Bu, bu öğrencilerin talep ettiği değişimi sağlamak için silahların gerekliliğini sorguladı. Bir eğitimci ve öğrencilerin ateşli bir savunucusu olan Dr. Nemesio Prudente , 26 ve 30 Ocak isyanlarının “önderlik öğrencilerimizin taleplerini karşılamıyorsa henüz olacakların yalnızca işaretleri” olduğunu tahmin etmişti. temiz, dürüst yetkin liderlik, reformlar, sosyal adalet, yoksulluğun ortadan kaldırılması, herkes için kaliteli ve ucuz eğitim ve karar alma sürecine katılma hakkı. Şiddet hakkında yorum yaparak, hükümet liderleri ve öğrenci grupları arasında uygun bir anlayış ve açık iletişim olmadıkça devam edeceğini söyledi.

Bu karşılaşmalar, öğrencilerin Endonezya'daki Sukarno rejiminin devrilmesi , Sovyetler Birliği'nin çöküşü ve 1991 Ağustos Darbesi ve Prag yoluyla gerçekleşen olaylar gibi büyük bir rol oynadığı diğer ülkelerdeki gösterilere paralel olarak, öğrenci aktivizminin o sırada artan yaygınlığını sergiledi. Bahar .

Kabataang Makabayan'ın şiddete karşı tutumu

KM, 1896 Filipin Devrimi'ni yeniden başlatma ve tamamlama özlemiyle kurulduğundan, şimdi "yeni bir sömürgecilik türü" ile savaşıyor, tehlikeli bir kavram olarak görüldüğü bir dönemde milliyetçiliğe bir kez daha ilham vermeye çalıştı. Bununla birlikte, örgütün olumlu beklentileri, dünyanın diğer bölgelerindeki komünist isyancıların haberlerinin ve Negros'taki muhalif hareket de dahil olmak üzere KM üyelerinin bireysel eylemlerinin yarattığı olumsuz komünizm imajı nedeniyle göz ardı edilmektedir. Leoncio Co ve diğer gençlerin Tarlak'taki bir Stalin üniversitesine katıldıkları iddiasıyla ve Merkez Luzon'daki Huk hareketinde kurucu Jose Maria Sison, takma Komutan Guerrero'nun söylenti aktivizmi. Astorga-Garcia'nın dediği gibi:

KM, kitleleri ulusal özgürlük ve demokrasiye ulaşmak için harekete geçirmek ve harekete geçirmek için işçiler, köylüler, ilerici aydınlar, profesyoneller ve milliyetçi burjuvazi ile ittifak kurarak bu iktidar tekelini kırmayı hedefliyor. Bu bakış açısı, her şeyden çok, programdaki, bildirilerdeki ve KM'nin protestocu kitlesel eylemlerindeki ısrarlı Amerikan karşıtı emperyalist ve toprak ağası karşıtı tonu açıklıyor. Bu neden paritenin kaldırılması, Laurel-Langley'nin feshedilmesi, üsler anlaşması, askeri yardım anlaşması, karşılıklı savunma anlaşması - kısacası RP-ABD 'özel ilişkilerinin' ortadan kaldırılması için olduğunu açıklıyor. KM'nin bu ve diğer önemli ulusal konulardaki duruşu, üyeleri tarafından her zaman başka hiçbir gençlik örgütünün erişemeyeceği bir militanlıkla yürütülmüştür. Ordunun uzun zaman önce, çoğu zaman gülünç ve saçma olsa da, aynı derecede militan olan bir nefret-KM kampanyası başlatmasının nedeni budur. KM'nin katıldığı bir gösteride şiddet patlak verdiğinde, askeri yetkililer KM'yi şiddetin kışkırtıcısı olarak saptamakta hızlıdır.

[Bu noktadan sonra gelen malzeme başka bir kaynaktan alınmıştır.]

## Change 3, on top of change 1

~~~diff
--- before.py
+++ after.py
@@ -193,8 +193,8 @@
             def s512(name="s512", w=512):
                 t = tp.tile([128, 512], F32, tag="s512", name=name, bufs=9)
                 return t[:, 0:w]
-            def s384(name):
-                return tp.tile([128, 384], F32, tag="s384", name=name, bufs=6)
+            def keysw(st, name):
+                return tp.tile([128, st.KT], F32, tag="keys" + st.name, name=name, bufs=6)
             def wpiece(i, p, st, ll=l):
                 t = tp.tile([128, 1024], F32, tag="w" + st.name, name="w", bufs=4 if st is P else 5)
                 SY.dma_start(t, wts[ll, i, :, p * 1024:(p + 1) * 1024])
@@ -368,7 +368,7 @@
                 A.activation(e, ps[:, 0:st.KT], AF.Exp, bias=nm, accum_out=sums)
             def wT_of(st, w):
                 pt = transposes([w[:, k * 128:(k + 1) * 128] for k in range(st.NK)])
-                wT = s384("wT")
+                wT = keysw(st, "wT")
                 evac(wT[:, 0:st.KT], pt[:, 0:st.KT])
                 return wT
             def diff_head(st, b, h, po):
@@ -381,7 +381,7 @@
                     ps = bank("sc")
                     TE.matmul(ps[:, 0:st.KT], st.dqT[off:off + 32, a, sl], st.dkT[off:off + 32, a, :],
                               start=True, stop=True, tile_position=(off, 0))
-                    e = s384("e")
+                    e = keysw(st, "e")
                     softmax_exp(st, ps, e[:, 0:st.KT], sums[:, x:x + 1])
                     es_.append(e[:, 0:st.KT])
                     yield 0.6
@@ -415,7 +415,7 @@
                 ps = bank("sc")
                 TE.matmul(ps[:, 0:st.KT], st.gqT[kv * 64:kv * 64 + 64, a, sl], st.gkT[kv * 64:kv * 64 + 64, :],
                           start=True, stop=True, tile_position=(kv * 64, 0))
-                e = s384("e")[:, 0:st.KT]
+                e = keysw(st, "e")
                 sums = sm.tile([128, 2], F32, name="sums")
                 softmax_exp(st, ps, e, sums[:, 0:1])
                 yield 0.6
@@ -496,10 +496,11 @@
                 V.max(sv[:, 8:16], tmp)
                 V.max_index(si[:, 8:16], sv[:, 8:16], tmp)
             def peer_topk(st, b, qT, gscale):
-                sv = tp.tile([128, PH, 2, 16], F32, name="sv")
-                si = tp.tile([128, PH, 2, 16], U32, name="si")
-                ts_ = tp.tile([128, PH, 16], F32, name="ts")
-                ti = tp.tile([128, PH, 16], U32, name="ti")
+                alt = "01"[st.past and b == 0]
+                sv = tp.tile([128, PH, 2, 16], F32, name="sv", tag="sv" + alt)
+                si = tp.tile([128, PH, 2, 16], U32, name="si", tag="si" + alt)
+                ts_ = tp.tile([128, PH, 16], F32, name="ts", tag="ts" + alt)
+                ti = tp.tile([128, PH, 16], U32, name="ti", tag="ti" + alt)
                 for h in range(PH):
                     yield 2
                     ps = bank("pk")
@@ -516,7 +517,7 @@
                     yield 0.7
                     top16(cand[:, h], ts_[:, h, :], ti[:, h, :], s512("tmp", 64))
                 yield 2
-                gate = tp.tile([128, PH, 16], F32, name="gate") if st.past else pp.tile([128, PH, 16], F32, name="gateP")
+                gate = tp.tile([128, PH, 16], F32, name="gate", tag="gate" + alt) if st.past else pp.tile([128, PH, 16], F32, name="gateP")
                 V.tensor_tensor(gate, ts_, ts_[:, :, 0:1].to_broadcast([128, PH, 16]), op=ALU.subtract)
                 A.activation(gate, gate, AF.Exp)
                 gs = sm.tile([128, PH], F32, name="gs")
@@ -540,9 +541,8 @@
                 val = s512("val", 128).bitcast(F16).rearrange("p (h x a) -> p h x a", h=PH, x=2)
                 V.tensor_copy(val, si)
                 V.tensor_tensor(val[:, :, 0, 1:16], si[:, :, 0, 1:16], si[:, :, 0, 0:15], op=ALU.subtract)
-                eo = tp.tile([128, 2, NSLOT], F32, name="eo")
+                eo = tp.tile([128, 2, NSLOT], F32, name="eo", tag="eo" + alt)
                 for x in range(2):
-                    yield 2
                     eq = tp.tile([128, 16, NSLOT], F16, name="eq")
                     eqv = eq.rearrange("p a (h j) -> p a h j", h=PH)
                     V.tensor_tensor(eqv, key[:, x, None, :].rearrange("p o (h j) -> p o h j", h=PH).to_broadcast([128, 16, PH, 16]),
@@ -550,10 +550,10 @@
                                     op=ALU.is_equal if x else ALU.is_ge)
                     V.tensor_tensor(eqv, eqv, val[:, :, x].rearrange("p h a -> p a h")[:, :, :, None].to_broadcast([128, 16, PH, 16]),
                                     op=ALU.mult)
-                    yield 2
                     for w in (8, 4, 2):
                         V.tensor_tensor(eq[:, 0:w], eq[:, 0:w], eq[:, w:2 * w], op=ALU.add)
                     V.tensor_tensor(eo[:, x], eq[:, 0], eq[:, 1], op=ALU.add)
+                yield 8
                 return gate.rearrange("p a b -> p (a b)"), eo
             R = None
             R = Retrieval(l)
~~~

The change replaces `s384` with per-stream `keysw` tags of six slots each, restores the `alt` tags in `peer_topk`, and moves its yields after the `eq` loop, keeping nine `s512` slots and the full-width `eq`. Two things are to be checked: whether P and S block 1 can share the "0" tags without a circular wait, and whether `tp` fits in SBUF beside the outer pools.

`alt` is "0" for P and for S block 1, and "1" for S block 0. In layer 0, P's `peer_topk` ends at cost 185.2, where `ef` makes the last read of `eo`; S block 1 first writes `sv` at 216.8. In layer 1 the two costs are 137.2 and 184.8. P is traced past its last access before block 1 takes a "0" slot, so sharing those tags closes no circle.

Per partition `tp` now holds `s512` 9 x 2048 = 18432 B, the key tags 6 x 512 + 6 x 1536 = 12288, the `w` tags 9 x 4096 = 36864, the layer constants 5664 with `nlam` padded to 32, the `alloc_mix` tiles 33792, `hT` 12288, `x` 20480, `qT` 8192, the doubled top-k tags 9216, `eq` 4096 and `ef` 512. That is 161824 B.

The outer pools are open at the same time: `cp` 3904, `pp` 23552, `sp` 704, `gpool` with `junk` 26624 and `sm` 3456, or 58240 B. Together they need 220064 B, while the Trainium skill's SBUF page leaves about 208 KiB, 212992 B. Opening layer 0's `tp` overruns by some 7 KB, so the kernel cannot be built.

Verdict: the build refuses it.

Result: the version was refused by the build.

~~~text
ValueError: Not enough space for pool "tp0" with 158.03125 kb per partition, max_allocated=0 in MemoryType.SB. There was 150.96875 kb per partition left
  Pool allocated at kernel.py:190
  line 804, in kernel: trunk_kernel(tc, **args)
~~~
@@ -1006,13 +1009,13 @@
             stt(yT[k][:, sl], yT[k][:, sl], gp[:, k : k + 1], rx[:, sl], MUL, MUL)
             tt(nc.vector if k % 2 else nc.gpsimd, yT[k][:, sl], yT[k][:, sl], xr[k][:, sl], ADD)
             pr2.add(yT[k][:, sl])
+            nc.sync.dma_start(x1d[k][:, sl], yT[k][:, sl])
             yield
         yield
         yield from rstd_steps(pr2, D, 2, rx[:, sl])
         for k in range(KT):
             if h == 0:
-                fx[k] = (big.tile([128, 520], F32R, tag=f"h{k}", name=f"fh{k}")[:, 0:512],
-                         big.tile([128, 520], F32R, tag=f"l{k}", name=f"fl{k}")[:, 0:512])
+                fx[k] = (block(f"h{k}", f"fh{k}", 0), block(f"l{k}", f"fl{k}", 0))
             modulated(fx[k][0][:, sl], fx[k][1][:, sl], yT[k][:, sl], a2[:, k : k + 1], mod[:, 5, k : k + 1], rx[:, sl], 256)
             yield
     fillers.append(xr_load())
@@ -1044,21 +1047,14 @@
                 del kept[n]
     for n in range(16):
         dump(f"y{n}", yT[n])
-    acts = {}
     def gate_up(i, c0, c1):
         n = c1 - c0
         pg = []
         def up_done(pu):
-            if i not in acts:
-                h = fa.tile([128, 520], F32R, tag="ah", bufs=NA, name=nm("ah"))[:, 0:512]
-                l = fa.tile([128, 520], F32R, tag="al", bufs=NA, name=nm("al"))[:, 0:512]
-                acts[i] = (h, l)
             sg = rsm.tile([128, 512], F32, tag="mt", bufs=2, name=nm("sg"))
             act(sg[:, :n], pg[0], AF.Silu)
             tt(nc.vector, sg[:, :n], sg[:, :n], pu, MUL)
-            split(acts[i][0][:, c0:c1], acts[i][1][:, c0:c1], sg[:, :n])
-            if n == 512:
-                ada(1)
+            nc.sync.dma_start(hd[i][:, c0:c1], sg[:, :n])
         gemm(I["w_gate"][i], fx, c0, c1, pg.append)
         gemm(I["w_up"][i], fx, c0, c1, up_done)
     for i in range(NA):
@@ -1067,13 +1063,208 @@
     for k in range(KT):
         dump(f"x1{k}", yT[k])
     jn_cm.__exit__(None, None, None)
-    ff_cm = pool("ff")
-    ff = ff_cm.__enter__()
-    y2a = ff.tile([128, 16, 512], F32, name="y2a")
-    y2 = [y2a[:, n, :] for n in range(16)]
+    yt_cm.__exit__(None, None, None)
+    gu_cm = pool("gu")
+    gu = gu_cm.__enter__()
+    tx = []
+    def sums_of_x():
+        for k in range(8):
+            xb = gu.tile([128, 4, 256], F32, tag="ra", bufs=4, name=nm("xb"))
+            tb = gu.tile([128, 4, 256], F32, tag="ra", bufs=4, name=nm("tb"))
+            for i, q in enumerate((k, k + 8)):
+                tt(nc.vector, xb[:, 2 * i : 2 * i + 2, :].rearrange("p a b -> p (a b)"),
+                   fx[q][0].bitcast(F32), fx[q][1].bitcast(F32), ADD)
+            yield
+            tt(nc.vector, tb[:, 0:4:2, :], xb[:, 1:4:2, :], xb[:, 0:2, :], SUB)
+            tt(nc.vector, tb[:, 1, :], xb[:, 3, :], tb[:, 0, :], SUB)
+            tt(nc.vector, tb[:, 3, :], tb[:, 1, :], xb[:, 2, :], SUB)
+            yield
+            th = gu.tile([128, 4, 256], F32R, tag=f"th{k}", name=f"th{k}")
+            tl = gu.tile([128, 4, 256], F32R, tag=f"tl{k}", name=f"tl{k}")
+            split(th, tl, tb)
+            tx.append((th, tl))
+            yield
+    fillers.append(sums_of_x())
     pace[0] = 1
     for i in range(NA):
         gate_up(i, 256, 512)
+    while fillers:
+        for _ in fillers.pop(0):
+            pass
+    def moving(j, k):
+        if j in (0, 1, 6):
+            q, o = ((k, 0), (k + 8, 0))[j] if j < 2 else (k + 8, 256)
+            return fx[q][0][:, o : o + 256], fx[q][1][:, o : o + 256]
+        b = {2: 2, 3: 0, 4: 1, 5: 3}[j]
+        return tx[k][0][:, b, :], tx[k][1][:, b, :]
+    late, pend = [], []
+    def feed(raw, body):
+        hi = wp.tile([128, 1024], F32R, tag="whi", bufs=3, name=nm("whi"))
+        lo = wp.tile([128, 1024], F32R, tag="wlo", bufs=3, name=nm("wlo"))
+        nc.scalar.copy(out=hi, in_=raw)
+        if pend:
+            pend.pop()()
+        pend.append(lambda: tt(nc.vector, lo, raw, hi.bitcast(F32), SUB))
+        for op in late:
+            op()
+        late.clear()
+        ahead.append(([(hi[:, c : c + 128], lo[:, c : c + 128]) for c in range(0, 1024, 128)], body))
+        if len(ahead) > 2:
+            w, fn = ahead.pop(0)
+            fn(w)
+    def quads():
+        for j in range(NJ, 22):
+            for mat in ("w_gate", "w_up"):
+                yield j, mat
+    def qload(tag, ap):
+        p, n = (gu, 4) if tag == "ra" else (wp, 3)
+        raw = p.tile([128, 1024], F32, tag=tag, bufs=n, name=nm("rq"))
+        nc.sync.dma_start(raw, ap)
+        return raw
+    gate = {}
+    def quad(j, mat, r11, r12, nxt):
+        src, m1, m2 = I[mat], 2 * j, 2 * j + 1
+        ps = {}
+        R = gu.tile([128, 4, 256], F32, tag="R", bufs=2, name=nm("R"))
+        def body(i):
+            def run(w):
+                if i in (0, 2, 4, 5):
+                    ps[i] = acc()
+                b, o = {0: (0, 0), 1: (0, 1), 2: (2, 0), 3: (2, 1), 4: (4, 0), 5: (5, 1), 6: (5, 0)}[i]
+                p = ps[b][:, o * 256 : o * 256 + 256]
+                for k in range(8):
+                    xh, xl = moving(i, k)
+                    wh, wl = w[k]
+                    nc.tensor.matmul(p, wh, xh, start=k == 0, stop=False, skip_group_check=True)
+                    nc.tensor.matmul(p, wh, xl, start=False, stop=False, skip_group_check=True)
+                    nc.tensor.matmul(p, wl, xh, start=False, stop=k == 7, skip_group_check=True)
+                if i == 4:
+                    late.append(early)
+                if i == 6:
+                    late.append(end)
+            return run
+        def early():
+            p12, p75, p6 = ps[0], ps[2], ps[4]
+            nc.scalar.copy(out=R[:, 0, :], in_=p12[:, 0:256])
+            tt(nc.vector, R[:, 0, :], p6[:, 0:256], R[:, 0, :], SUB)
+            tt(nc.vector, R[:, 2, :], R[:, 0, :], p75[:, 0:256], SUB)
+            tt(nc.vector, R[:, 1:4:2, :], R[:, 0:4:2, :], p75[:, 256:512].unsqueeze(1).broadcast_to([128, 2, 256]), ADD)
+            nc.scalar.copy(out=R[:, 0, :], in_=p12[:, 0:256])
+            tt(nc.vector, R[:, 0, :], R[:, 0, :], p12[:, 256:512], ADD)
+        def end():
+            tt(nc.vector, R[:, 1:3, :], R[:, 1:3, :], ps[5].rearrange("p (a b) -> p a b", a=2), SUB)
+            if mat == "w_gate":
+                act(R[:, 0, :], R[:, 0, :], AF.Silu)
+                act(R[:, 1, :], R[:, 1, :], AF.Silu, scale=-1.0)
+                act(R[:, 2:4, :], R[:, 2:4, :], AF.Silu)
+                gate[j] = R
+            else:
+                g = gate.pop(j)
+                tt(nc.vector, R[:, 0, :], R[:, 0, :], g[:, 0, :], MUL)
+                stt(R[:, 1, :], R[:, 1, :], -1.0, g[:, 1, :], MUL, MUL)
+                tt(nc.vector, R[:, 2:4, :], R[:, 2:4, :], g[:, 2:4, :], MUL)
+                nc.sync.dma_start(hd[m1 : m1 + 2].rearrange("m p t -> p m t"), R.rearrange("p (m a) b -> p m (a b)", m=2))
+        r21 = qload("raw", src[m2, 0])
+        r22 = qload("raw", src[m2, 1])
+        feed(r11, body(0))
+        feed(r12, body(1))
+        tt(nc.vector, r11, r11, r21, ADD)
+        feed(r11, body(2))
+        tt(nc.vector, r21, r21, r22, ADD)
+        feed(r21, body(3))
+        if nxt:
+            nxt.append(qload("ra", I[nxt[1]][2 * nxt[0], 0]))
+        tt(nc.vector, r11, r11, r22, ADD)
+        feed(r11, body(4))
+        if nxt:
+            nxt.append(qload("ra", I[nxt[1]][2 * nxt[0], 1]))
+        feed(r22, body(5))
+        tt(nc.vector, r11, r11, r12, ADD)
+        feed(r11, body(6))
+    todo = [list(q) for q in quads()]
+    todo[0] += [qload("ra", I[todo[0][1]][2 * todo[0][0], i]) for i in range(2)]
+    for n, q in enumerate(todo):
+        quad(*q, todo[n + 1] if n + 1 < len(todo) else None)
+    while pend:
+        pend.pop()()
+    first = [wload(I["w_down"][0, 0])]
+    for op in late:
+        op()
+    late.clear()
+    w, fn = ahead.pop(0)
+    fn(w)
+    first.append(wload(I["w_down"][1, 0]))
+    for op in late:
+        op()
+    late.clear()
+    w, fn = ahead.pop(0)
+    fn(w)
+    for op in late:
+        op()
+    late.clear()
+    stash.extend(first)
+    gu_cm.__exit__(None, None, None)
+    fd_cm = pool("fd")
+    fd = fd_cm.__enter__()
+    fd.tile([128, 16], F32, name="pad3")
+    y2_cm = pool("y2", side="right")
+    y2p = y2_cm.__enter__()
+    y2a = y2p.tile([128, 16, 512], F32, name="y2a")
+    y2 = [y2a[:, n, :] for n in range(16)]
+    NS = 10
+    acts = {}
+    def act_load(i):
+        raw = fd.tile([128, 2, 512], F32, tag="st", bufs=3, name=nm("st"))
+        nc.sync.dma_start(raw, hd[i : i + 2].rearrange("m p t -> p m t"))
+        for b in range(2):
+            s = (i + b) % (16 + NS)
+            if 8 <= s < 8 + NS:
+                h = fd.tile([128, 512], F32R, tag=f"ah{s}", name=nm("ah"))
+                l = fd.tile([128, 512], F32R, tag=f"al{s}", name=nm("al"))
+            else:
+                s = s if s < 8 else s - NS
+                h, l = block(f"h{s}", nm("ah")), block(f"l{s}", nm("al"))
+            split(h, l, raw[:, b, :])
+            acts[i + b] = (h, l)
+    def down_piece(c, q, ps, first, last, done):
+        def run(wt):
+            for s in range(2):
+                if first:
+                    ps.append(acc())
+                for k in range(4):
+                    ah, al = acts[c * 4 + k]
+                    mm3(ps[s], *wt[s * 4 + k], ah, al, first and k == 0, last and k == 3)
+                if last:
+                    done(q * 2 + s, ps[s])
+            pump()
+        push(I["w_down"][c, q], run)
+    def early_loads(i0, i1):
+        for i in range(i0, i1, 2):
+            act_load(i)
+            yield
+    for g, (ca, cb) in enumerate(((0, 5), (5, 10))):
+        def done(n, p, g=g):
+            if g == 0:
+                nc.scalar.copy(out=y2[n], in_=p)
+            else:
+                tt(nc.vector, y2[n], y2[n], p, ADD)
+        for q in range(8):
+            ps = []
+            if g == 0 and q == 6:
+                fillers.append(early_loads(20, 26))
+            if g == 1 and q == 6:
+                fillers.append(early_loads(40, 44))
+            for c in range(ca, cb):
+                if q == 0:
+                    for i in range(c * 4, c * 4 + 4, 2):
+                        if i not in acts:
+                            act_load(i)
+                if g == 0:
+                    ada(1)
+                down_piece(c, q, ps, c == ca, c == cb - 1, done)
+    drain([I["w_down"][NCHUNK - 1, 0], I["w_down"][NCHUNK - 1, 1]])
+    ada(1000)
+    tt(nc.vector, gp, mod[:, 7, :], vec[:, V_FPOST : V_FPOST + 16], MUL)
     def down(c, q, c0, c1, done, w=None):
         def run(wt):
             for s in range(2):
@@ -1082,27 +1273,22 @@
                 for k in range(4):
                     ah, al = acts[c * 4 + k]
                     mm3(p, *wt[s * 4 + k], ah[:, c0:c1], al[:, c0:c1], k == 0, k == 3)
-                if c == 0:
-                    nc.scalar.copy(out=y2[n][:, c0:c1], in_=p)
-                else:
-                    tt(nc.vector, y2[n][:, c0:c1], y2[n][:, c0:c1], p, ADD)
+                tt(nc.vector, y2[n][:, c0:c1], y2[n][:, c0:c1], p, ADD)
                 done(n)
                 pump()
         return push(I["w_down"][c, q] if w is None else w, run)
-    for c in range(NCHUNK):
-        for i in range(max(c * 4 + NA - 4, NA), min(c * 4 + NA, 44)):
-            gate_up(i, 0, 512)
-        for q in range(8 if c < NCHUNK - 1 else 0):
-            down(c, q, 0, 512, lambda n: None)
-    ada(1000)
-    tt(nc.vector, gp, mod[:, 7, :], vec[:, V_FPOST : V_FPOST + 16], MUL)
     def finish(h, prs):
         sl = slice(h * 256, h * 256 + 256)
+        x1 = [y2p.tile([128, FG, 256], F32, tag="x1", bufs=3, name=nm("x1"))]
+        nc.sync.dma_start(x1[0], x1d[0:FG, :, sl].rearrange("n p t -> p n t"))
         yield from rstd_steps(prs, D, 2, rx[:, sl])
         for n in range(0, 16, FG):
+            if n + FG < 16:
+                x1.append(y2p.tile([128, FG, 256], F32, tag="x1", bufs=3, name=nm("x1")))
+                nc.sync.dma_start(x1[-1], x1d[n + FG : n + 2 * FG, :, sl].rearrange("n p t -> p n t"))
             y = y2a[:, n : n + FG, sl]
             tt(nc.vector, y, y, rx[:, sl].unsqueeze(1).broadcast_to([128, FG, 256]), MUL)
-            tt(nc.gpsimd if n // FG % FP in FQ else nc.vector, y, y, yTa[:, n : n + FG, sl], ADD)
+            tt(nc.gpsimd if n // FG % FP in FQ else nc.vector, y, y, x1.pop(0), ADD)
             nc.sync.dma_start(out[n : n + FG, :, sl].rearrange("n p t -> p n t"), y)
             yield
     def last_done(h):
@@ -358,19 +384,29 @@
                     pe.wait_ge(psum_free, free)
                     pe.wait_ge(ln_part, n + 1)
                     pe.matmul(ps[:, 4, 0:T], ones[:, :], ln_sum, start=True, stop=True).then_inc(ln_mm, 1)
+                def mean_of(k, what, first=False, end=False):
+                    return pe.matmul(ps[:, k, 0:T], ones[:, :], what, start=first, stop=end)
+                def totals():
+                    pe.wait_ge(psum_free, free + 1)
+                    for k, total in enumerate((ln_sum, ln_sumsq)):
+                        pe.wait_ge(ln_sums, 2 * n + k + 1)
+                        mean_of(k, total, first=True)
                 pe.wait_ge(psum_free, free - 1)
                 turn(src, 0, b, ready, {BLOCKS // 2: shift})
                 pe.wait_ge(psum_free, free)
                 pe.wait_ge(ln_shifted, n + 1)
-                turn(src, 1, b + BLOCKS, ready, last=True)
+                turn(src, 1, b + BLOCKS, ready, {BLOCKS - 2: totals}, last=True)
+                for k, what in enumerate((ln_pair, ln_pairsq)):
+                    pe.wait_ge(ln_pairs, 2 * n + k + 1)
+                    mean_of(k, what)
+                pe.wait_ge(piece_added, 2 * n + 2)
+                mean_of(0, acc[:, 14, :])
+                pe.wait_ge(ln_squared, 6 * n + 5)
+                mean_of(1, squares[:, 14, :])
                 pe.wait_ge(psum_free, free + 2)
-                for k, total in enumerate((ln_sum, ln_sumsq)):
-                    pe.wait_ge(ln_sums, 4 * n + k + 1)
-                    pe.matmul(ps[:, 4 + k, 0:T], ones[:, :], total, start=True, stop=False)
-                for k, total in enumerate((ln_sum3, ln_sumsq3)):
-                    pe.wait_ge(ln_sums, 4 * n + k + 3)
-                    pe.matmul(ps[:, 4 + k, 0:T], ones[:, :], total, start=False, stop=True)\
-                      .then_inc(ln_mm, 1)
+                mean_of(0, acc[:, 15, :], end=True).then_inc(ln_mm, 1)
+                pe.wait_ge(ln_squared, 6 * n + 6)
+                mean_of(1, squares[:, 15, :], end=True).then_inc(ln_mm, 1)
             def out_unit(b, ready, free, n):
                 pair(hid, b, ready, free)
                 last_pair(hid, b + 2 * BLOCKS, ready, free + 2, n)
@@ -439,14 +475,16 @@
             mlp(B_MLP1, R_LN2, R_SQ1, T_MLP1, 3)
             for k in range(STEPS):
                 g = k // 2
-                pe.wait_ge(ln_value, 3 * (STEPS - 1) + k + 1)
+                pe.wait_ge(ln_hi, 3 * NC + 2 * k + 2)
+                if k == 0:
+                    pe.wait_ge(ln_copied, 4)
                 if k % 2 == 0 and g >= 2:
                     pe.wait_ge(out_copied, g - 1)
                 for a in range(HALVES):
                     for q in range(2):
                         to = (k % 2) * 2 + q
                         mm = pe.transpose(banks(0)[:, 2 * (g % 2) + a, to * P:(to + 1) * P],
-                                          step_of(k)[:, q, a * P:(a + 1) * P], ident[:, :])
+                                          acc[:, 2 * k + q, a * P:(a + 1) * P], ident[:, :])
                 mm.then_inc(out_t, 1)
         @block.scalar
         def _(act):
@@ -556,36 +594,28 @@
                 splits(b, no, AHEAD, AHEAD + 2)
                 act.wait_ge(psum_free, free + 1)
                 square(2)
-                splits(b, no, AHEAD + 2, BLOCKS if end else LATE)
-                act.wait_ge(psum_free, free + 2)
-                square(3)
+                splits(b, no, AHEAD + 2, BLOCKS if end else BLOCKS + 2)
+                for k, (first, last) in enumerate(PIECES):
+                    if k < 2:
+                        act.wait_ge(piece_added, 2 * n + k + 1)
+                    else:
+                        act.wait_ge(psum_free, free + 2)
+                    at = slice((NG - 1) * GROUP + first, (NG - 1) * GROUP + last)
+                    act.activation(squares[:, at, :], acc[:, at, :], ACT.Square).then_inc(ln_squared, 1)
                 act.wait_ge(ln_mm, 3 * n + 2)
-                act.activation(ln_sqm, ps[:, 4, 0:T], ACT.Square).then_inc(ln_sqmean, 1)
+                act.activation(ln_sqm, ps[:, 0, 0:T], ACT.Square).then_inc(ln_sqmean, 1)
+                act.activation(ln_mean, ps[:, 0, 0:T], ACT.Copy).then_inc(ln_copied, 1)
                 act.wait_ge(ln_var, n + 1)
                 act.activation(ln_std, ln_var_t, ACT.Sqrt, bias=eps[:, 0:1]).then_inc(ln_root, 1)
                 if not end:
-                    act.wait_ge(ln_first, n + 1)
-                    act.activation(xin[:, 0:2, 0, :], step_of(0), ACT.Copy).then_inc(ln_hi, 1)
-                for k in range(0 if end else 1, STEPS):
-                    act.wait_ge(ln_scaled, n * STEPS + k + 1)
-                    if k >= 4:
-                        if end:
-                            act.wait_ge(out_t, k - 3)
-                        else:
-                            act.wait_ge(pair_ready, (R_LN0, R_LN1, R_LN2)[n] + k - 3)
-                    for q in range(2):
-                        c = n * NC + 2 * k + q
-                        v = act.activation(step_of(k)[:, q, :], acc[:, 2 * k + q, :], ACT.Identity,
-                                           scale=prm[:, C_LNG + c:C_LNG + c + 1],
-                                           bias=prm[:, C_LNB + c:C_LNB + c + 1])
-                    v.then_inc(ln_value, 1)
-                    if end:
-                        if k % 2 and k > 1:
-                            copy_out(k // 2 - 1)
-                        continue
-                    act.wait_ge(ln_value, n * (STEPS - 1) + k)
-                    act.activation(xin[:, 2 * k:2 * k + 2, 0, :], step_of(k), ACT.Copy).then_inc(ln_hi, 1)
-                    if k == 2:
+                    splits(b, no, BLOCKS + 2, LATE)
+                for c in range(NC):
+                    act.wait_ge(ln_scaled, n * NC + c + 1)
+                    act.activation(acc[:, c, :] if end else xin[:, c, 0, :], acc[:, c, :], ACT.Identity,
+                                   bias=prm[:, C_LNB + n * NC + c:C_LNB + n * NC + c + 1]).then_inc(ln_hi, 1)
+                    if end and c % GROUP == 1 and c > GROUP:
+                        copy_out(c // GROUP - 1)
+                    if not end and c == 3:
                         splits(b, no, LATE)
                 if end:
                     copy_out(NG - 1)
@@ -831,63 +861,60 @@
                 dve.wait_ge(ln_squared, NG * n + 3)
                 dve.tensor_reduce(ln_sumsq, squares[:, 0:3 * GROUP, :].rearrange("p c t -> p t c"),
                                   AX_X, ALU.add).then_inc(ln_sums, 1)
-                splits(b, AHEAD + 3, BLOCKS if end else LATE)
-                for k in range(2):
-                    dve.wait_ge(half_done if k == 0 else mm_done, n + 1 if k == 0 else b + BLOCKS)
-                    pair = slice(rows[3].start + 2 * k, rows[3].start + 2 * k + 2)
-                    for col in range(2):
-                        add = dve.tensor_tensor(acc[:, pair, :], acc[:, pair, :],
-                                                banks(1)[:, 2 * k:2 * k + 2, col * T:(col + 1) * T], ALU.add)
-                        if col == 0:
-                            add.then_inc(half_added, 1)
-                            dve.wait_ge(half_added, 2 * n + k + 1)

Ancak grup, KM'nin şiddete yol açan sayısız gösteriye katılmış olmasına rağmen, ayaklanmaların kendi üyeleri tarafından değil polis tarafından kışkırtıldığı şeklindeki tutumunu korurken, bu şiddeti nesnel bir gerçeklik olarak değerlendirerek haklı çıkarıyor. KM daha çok "kitlelerin siyasallaşması" ile ilgileniyordu ve silahlı bir devrim yapmak isteselerdi mitinglere silahlarıyla gelirlerdi.